Cloudflare Access model

Three Access applications gate the fleet (terraform/modules/access/main.tf):

Application Domain Who Notes
Dashboard *.tagai.uk Admins + Users Google IdP, email OTP, or admin group
Node-RED editor *-nodered.tagai.uk Admins only GitHub org team, Google, admin group
SSH *-ssh.tagai.uk Admins only GitHub org team, Google, admin group

Admins authenticate via email or GitHub org team membership (var.github_org_team); regular users authenticate via email only.

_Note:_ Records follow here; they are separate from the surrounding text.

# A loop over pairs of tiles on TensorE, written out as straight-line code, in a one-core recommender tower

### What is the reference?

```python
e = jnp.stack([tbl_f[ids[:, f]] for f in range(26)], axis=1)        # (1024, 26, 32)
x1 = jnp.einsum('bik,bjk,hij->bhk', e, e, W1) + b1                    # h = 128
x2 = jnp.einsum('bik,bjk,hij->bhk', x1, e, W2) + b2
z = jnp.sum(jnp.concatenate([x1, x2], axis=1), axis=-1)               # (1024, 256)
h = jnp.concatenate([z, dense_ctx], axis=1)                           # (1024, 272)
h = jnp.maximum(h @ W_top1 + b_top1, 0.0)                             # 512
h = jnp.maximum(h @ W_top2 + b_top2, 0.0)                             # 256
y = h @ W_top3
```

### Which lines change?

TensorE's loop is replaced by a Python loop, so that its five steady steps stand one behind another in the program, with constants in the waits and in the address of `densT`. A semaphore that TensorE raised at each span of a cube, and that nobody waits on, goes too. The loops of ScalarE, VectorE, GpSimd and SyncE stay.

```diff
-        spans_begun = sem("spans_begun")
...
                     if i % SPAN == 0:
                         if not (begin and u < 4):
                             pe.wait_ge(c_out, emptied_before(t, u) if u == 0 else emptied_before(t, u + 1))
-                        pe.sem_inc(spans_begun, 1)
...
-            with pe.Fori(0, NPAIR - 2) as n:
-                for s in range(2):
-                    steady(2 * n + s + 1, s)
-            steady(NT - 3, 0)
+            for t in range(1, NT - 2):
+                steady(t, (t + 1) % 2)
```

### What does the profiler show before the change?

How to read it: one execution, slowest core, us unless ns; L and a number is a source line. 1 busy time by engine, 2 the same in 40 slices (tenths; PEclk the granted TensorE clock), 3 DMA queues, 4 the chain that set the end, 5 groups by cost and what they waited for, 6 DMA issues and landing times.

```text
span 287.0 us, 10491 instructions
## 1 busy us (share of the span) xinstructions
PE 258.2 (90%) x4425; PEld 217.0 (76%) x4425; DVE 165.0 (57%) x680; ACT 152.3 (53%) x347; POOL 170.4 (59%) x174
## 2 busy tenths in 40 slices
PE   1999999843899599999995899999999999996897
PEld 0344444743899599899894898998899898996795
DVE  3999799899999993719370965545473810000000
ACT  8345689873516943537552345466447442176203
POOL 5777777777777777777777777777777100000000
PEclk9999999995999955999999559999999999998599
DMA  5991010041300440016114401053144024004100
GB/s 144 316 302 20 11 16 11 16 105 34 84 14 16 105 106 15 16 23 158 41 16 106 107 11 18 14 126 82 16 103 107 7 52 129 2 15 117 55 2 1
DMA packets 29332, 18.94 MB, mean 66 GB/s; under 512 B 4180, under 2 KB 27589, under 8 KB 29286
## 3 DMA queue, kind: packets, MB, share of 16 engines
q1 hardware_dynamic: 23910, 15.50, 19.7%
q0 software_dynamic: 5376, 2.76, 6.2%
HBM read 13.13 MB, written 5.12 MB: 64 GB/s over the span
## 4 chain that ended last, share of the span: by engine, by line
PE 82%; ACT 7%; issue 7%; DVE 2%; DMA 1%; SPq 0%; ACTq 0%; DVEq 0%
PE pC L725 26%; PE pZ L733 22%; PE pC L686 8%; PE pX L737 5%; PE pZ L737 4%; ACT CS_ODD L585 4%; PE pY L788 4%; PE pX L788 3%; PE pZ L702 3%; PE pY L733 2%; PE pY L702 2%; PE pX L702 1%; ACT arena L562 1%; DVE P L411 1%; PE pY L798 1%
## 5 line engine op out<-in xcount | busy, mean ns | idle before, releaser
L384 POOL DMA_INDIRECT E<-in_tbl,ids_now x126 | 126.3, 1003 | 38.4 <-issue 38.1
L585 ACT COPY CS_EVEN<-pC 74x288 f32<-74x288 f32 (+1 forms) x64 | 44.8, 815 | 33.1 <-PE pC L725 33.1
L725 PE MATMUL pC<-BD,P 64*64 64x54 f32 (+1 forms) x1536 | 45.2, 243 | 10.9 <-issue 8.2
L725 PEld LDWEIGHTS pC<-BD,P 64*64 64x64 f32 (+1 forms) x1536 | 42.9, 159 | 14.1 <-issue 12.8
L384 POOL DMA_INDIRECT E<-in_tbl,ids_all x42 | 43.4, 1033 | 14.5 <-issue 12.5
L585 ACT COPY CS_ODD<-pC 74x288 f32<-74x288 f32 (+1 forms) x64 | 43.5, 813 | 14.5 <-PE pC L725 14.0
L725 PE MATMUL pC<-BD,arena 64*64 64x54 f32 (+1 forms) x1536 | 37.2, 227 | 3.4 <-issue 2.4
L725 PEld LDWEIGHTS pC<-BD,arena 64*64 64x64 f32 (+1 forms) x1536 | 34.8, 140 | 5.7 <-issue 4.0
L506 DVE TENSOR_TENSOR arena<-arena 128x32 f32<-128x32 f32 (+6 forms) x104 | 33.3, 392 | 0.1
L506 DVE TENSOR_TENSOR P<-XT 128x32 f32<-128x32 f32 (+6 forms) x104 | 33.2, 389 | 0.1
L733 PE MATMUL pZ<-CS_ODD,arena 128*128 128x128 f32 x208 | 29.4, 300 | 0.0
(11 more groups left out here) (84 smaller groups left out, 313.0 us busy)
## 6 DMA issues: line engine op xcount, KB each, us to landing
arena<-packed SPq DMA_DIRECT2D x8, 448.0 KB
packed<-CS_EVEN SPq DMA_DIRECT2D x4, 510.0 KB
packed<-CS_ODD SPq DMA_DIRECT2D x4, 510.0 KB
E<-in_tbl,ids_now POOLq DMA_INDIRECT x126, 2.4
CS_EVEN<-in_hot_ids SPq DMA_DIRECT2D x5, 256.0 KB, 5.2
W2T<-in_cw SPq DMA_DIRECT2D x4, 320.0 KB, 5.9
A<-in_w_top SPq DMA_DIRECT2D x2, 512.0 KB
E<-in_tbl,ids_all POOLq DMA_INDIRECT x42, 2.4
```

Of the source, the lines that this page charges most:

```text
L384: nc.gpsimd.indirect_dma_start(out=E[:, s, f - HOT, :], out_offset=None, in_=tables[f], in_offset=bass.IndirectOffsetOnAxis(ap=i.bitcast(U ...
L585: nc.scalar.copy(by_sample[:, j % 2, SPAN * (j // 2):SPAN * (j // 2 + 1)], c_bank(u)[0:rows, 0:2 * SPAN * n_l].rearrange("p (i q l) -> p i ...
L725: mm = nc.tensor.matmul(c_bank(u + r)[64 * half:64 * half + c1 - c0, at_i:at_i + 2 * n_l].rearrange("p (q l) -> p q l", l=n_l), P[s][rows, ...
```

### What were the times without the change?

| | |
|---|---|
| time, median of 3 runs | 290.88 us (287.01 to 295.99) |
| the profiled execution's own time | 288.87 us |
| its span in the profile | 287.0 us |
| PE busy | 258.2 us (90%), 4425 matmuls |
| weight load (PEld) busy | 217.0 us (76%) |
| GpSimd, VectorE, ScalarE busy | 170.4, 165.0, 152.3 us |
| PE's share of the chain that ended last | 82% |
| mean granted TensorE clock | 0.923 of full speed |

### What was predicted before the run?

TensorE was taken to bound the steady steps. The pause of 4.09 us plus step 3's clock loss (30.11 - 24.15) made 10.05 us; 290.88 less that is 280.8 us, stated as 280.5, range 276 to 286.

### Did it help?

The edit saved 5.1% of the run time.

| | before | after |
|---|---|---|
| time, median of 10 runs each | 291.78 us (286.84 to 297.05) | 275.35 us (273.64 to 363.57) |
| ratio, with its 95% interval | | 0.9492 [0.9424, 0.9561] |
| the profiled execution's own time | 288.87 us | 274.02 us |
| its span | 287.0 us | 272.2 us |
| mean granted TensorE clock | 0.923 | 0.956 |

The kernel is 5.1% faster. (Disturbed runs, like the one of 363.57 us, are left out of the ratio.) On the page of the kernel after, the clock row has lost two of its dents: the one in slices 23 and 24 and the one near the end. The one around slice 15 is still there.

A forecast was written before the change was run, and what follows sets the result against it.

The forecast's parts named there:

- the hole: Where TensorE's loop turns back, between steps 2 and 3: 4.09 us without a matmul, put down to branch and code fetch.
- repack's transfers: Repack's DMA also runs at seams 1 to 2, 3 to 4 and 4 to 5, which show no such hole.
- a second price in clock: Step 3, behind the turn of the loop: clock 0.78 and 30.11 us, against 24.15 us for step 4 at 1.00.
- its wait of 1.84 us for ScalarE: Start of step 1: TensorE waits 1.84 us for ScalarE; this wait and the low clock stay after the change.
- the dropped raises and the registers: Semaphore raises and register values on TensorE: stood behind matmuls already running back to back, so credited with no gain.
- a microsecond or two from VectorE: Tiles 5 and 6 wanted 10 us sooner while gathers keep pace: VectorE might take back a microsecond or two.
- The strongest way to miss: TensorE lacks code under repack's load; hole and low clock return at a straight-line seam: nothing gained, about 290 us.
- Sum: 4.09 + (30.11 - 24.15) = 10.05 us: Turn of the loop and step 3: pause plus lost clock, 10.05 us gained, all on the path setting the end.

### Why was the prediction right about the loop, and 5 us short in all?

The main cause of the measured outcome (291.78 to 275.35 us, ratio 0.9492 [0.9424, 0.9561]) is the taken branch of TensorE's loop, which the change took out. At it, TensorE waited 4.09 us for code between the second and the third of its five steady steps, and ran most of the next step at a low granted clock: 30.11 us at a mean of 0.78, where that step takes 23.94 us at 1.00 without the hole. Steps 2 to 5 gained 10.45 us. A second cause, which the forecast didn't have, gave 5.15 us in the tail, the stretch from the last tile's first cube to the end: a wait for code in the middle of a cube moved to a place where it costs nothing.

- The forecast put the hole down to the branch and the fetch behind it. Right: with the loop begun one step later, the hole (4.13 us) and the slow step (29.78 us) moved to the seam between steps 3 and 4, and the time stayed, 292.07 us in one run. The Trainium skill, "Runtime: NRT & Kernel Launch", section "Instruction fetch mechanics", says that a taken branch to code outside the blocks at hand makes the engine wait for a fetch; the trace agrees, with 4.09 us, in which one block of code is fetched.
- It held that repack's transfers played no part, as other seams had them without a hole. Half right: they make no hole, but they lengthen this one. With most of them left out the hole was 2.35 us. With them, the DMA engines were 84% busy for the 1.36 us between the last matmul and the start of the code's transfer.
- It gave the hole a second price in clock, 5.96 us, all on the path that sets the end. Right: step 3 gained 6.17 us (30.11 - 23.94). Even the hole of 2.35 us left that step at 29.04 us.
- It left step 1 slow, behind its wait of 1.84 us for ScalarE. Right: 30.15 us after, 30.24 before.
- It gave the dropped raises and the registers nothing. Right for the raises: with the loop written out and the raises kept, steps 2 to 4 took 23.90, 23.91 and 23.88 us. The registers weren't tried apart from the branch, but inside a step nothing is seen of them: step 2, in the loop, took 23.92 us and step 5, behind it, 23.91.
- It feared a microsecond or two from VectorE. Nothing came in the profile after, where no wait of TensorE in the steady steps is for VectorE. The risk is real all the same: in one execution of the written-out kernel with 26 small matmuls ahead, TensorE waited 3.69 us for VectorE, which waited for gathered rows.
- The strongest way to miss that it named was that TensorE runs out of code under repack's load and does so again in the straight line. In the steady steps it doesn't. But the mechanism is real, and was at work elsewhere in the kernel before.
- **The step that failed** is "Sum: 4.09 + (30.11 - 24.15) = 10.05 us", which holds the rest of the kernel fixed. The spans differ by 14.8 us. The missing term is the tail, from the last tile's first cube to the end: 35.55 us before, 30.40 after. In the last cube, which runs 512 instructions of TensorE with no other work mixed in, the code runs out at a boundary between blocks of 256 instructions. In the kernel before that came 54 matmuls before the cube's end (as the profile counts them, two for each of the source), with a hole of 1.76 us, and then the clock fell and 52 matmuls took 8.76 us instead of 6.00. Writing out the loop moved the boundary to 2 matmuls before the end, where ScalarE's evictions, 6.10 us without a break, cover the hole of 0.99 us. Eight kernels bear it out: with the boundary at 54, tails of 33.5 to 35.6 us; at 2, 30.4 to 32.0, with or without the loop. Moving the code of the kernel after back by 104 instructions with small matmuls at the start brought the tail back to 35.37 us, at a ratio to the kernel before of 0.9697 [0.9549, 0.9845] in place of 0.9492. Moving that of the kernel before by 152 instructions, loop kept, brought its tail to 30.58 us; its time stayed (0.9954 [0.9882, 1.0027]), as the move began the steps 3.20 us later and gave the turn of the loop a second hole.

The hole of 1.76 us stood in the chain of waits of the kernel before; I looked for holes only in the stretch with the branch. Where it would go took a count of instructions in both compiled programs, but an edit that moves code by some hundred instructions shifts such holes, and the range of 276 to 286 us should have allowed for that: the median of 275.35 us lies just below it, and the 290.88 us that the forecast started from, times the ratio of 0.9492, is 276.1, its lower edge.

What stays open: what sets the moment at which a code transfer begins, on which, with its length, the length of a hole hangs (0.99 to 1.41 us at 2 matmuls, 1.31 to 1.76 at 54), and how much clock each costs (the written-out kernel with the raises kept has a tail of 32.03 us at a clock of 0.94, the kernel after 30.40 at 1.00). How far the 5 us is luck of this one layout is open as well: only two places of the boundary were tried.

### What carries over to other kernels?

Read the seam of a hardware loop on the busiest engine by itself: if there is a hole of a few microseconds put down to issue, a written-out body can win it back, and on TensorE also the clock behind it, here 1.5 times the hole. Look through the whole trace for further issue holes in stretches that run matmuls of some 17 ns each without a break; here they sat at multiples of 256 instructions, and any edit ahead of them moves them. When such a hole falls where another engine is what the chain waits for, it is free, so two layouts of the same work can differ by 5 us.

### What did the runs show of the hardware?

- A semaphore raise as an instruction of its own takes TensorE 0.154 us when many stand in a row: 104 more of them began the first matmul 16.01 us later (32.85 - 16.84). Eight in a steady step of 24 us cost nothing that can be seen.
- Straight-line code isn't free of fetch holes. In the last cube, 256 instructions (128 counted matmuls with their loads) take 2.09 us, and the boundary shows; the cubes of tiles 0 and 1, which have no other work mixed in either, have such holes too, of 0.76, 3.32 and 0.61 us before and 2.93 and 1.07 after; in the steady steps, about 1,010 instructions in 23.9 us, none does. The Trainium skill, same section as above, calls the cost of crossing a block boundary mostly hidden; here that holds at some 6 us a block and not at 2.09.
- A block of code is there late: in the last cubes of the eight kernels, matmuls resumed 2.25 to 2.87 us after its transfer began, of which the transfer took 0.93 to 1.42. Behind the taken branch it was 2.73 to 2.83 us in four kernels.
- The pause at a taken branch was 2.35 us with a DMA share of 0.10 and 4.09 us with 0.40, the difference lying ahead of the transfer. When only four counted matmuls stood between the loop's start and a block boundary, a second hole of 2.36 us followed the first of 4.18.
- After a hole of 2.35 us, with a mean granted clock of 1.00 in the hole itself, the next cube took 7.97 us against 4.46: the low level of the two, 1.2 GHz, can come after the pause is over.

See reference/email-otp-authentication.md and reference/access-control-reference.md for the full policy/IdP detail.

There is no VPN and no exposed port on any device — every path in (SSH, Node-RED, dashboard) goes through a Cloudflare Tunnel, and every hostname is gated by an Access application before it reaches the tunnel.

SSH access

One-time setup on your machine:

brew install cloudflare/cloudflare/cloudflared
cat >> ~/.ssh/config <<EOF
Host *.tagai.uk
    ProxyCommand cloudflared access ssh --hostname %h
EOF

Then:

ssh tagai@rpi-prod-<serial>-ssh.tagai.uk

Ansible itself defaults to connecting over the device's LAN IP, not the tunnel — pass -e use_tunnel=true (or TUNNEL=true to the relevant task ansible:* command) to route through Cloudflare Access instead, for off-network management.

MQTT mTLS

Devices authenticate to EMQX with per-device client certificates, not passwords — see mqtt-emqx.md.

Secrets handling

  • Ansible Vault encrypts ansible/inventory/production/group_vars/vault.yml (password at ansible/.vault-password, never committed)
  • Tunnel credentials, MQTT certs, and SSH deploy keys are all git-ignored — see .gitignore for the exact patterns
  • docs/All connections.yaml (an MQTTX export that previously contained a plaintext MQTT password) has been removed from the repo; if you still have that password in use anywhere, rotate it in EMQX

Known caveat: Cloudflare Pages fallback domain

The team wiki (this site) is built in GitHub Actions and deployed to Cloudflare Pages by direct upload (not GitHub Pages — this repo is private and our GitHub org plan doesn't include private-repo GitHub Pages). docs.tagai.uk is a Cloudflare Pages custom domain, gated by the docs Access application same as everything else.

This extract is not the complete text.